Take all of your Benefits

• Winter fuel payments of £200 are payable to most people aged 60 and over (£300 for those over 80).

• Prescriptions and sight tests are also free to people aged over 60.

• Nearly half of all pensioners are entitled to Pension Credit but many people are not claiming.

• Those receiving the ‘guarantee’ part of pension credit can also receive help with their council tax and housing benefit.

Maximise your State Pension

• If you have had breaks from employment you need to obtain a state pension projection from the Department for Work and Pensions to check whether you are going to receive the full basic state pension.

• It costs from as little as around £7 a week to buy back your full entitlement and for the vast majority of people (except those on very low incomes) it is a very good deal.

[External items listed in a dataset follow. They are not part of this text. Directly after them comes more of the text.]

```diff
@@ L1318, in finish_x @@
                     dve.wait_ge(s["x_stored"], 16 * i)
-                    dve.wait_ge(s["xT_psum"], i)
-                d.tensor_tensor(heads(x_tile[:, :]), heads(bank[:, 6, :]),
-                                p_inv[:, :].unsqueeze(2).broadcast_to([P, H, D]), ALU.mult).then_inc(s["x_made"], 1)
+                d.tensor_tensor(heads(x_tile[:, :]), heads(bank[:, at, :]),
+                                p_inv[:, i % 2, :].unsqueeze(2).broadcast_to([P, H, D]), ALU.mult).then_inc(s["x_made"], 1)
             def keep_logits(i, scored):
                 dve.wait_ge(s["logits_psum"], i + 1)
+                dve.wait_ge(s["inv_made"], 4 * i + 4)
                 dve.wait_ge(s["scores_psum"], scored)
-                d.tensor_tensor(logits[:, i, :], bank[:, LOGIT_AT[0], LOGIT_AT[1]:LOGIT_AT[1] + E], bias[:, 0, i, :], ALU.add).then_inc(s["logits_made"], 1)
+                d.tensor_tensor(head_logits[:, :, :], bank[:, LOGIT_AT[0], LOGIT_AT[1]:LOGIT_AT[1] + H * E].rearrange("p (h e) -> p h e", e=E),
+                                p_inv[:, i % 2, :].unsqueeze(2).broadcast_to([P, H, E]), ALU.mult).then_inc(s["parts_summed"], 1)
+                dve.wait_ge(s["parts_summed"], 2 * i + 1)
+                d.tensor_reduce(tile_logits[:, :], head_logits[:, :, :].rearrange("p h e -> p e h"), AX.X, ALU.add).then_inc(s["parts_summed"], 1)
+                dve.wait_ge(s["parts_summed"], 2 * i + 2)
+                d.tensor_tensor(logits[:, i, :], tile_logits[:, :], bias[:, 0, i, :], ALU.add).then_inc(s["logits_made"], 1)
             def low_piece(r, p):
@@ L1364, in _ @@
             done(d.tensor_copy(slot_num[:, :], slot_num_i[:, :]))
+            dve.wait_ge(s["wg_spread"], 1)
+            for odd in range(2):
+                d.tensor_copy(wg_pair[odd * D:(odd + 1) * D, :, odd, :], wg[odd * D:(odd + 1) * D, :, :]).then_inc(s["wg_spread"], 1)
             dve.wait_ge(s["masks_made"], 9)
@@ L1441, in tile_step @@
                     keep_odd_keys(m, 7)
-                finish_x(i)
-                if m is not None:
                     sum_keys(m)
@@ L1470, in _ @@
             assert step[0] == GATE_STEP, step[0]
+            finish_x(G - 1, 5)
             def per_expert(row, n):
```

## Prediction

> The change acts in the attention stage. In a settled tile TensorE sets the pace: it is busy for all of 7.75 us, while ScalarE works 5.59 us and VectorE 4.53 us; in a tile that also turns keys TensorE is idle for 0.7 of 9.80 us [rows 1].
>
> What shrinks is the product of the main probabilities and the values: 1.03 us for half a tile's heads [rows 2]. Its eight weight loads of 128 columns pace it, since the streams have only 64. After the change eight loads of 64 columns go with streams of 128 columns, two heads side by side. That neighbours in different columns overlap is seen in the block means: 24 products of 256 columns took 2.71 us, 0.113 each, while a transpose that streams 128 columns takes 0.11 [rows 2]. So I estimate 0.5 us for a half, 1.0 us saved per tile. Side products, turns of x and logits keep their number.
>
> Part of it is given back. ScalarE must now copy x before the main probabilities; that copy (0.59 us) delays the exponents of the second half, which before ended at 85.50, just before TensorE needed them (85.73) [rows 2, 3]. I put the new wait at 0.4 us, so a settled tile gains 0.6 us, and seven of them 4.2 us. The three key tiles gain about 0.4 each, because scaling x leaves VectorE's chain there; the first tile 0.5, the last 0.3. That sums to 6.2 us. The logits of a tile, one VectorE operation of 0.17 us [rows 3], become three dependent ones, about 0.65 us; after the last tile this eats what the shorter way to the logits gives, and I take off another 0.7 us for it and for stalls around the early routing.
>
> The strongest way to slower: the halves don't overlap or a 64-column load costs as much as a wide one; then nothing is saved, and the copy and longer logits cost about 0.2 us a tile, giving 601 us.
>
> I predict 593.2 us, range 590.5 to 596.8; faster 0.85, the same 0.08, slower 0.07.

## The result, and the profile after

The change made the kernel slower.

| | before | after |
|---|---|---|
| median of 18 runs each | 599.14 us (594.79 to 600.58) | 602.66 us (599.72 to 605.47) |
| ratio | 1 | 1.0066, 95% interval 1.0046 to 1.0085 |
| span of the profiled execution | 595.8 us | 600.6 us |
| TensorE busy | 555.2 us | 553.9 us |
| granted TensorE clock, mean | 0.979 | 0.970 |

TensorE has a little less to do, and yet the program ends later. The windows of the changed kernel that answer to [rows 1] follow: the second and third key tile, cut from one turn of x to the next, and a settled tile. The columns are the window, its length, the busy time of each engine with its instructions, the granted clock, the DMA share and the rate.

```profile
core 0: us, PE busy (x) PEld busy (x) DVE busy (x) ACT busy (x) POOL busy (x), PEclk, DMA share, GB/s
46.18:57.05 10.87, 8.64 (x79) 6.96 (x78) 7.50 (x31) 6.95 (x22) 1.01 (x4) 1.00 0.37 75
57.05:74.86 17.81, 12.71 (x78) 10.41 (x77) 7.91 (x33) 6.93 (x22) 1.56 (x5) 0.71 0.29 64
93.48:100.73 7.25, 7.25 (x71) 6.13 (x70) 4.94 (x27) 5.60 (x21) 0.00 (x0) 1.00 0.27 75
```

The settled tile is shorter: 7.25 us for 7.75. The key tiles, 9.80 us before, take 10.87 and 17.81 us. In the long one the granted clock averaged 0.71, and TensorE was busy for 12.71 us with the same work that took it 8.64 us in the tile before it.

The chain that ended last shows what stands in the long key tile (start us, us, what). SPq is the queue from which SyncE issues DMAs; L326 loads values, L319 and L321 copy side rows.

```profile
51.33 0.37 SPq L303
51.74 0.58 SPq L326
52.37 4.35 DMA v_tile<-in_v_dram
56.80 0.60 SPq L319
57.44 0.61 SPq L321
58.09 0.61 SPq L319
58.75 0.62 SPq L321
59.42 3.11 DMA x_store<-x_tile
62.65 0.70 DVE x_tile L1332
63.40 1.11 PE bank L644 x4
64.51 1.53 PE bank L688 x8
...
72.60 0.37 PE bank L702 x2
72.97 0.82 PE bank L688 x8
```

• Men need to have made NI contributions for 44 years and women 39 years to receive the full pension of £84.25 per week. After 2010, it is expected that the number of qualifying years will be reduced to 30 years.

Ensure you can provide the help and care needed by your family

• Consider setting up an enduring power of attorney if you have an elderly relative who could suffer any form of mental incapacity at some point in the future.

• Many people assume that when their parents or partners become mentally incapacitated that they will be able to act on their behalf. This is not the case, and without an enduring power of attorney you are likely to have to go through the Court of Protection which can be both upsetting and time consuming.

• Remember you cannot set up an enduring power of attorney after the individual concerned becomes mentally incapacitated.

Maximise what you leave to your family

• Two thirds of people in England and Wales never make a Will as they wrongly assume that their partners will automatically inherit everything which is not always the case.

• With the increase in property prices many estates are now above the inheritance tax threshold of £285,000 – and anything above this limit is taxed at 40 per cent.

• By taking advice on how to structure a Will you can significantly reduce the amount of inheritance tax paid.